L’artiste installée à Bargème, travaille l'ardoise, inscrit le végétal dans la pierre. Elle célèbre cette année vingt-cinq ans de créations.

Elle retrouve les gestes d’instinct.C’est presque animal. Deux mois que la sculptrice Elsa n’avait pas mis les pieds dans son atelier, à Bargème. Deux mois de confinement qui ont mis à mal le calendrier de son année rétrospective. Un livre retraçant 25 ans de carrière à travers les œuvres marquantes, les rencontres, devait voir le jour.Tout comme une expo réunissant les 16 artistes venus présenter leurs créations dans la galerie d’Elsa. Partie remise.

Vingt-cinq ans donc –déjà– que la frêle jeune femme se joue des codes du métier, réinvente la sculpture dans sa signature. Vingt-cinq ans que l’artiste venue poser ses valises dans le Var à l'âge de 18 ans, mais nomade dans l'âme, parcourt le monde, semant des graines, des bouts d’elle. D’ailes. Libre, assurément.

La sculpture, la jeune femme est tombée dedans au berceau. Un père dans le métier, ça vous aide à ouvrir votre horizon. "J’avais huit ans quand j’ai commencé…", dit-elle sobrement. Lui travaillait le bois. "Il est venu à la pierre beaucoup plus tard…"

Impressions végétales

D’instinct, elle suit son exemple et à 15 ans, arrête l’école pour travailler aux côtés de son mentor. "Je n’ai fait ni école d’arts ni beaux-arts", revendique-t-elle. Elle a 17 ans à peine lorsqu’elle monte sa toute première exposition…

L’ardoise,"c’est elle qui est venue me chercher", comme une réminiscence de son enfance, quand la famille vivait en Corrèze, où Elsa est née. "Il y a beaucoup d’ardoises là-bas", explique l’artiste. Elle l’a fait sienne, l’a apprivoisée. "C’est un millefeuille qui se travaille avec les mêmes outils que n’importe quelle autre pierre, détaille la jeune femme, mais de manière plus délicate car elle a un sens, il faut suivre le fil…" pour ne pas la voir se briser, entre nos mains. "D’une certaine manière, son travail se rapproche de celui du bois", poursuit l’artiste.

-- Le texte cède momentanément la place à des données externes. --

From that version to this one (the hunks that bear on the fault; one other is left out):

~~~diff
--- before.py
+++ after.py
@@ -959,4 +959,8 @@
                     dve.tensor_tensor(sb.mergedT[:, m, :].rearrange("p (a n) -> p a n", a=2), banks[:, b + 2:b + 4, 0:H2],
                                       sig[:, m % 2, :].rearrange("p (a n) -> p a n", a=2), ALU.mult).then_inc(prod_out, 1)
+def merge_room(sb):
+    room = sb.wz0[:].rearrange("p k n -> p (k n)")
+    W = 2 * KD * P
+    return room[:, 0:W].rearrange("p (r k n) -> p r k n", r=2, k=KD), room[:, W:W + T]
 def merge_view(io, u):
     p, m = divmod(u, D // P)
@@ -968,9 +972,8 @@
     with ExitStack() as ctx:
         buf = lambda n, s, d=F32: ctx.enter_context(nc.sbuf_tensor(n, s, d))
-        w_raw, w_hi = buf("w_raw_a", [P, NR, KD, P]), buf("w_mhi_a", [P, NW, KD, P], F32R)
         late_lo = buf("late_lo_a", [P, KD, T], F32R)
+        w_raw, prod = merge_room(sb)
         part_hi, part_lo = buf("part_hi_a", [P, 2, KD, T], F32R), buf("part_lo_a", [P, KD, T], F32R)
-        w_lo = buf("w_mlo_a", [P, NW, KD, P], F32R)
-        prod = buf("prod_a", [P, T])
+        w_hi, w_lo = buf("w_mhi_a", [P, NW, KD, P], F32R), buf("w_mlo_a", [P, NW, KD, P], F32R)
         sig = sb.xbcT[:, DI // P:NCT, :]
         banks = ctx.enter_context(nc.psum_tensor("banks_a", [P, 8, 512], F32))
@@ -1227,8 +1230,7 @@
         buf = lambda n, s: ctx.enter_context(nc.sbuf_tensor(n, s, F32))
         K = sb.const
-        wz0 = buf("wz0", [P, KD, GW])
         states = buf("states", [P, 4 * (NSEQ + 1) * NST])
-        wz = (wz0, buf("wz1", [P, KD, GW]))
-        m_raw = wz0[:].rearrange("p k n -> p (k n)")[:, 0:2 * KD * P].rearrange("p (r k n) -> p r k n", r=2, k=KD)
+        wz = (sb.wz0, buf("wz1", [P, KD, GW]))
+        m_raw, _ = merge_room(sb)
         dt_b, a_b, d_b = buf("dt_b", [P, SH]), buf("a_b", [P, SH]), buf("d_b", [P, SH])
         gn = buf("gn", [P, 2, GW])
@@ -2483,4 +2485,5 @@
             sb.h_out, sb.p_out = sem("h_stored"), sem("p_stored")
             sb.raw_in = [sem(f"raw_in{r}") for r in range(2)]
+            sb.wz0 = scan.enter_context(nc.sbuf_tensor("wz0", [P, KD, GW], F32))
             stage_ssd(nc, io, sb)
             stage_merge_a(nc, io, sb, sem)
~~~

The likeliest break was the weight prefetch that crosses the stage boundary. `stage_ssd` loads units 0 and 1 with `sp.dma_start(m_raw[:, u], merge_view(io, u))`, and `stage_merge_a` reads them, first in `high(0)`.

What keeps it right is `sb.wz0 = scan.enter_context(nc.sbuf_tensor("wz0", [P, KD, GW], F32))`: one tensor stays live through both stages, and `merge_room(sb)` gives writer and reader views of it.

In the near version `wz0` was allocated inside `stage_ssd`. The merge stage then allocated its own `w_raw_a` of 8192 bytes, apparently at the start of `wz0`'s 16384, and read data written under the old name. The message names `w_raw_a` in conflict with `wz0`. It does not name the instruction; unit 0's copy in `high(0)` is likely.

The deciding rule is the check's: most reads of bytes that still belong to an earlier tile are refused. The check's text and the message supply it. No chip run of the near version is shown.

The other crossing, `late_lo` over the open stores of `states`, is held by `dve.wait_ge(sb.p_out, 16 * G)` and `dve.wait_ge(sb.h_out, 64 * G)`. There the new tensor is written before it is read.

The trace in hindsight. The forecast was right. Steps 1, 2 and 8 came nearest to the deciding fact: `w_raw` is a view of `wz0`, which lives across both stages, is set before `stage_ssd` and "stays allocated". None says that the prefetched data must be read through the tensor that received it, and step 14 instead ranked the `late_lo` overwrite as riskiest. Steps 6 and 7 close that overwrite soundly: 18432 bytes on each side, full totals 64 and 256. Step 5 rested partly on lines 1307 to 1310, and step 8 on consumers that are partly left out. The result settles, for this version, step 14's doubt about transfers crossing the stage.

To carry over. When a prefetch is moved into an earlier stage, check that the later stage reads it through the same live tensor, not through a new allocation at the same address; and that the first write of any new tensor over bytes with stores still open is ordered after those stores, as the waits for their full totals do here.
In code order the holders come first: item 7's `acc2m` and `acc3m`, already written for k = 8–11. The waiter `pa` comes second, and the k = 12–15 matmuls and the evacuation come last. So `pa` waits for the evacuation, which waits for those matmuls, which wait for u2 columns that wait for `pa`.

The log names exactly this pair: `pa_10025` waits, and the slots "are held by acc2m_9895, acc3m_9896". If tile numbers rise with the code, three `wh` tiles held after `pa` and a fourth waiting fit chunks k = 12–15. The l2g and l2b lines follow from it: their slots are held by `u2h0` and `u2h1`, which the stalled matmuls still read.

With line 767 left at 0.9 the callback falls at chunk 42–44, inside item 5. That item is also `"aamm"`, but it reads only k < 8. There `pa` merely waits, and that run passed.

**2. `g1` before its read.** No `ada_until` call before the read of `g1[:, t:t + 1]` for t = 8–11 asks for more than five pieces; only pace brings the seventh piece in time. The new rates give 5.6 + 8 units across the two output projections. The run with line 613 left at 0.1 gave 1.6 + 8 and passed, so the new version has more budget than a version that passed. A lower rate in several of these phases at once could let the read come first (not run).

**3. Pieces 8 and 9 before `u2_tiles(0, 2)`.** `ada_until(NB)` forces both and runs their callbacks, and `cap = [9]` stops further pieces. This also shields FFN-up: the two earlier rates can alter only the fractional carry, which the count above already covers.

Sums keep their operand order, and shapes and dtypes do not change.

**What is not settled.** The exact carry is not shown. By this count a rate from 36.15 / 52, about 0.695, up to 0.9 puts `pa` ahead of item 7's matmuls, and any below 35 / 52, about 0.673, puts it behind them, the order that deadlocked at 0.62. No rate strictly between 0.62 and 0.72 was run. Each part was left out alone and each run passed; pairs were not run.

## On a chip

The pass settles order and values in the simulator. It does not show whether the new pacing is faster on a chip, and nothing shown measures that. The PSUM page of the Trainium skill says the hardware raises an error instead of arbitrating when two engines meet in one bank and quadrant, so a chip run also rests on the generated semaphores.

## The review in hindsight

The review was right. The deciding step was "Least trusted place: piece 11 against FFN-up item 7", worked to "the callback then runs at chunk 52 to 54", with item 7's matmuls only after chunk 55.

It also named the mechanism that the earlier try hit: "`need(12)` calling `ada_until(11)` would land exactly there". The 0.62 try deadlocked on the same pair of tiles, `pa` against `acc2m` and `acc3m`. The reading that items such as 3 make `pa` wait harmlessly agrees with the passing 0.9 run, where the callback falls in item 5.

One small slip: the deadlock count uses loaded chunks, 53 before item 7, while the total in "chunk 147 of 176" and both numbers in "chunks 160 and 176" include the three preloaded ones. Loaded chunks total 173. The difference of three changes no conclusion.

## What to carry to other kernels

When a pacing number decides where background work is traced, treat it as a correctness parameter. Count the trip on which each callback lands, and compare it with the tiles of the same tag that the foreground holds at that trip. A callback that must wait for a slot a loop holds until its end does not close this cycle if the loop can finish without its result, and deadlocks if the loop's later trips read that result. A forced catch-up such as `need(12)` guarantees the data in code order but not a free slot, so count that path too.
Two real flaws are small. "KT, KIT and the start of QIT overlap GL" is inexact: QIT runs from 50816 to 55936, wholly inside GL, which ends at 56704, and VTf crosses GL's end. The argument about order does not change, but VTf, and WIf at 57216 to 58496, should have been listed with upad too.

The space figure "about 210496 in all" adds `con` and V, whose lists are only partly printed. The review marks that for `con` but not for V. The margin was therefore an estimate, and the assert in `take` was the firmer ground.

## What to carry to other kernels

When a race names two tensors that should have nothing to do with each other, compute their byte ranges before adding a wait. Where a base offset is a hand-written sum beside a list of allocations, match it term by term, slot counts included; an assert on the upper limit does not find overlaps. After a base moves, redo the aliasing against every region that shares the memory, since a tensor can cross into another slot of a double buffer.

Sensible aux éléments naturels, la créatrice en a fait sa signature. Le végétal se décline sur la pierre. Impression de feuillages, de fleurs, éphémères. Des fragments gravés comme autant d’instantanés de nature capturés. Beaux, résolument. Pendant le confinement, elle a créé, multiplié les nichoirs, comme autant de métaphores du printemps qui vous échappe. "Et encore, on ne va pas se plaindre de nos conditions de vie pendant cette période", concède celle qui, à Bargème, vit avec la nature.

Entre grands et petits formats, elle soigne découpes, ombres portées… Rêve de donner corps à un vrai bâtiment d’inox et de carreaux d’ardoise, 64 travaillés recto verso, sur 2,40 mètres de côté."Alcôves", c’est son projet, plus grand encore que les précédents."J’ai dessiné la maquette…" Il ne lui faut que le client. Et sûrement une année pour la réaliser.

L’artiste aime en effet, créer des œuvres monumentales, in situ, "souvent en public, du coup", concède-t-elle. La dernière? Au Luxembourg, à l’automne dernier. Terminée trois heures avant l’inauguration, sous la pluie. Plus encore, Elsa laisse les hasards de la vie et des rencontres à la galerie, la déposséder de ses œuvres. Tout juste regrette-t-elle lorsque la pièce séduit le visiteur très tôt. Trop tôt à son goût. "Mais c’est la vie, et je ne les réalise pas pour moi.Elles sont créées pour ailleurs."

Atelier galerie ouvert en toute saison

L'ardoise reste une pierre fragile que l'artiste a apprivoisée.
L'ardoise reste une pierre fragile que l'artiste a apprivoisée. Photo Franz Chavaroche

Son atelier galerie, situé rue de l'Amitié à Bargème, est ouvert en toute saison, de 10 h à 18 h. En ce moment, on demande, bien entendu, aux visiteurs de respecter gestes barrières et mesures de sécurité. Mais la porte n’est pas fermée. L’artiste vous expliquera les nuances, brillantes ou mates sur l’ardoise. Certaines pièces, destinées à l’extérieur, reçoivent un traitement hydrofuge, d’autres restent naturelles…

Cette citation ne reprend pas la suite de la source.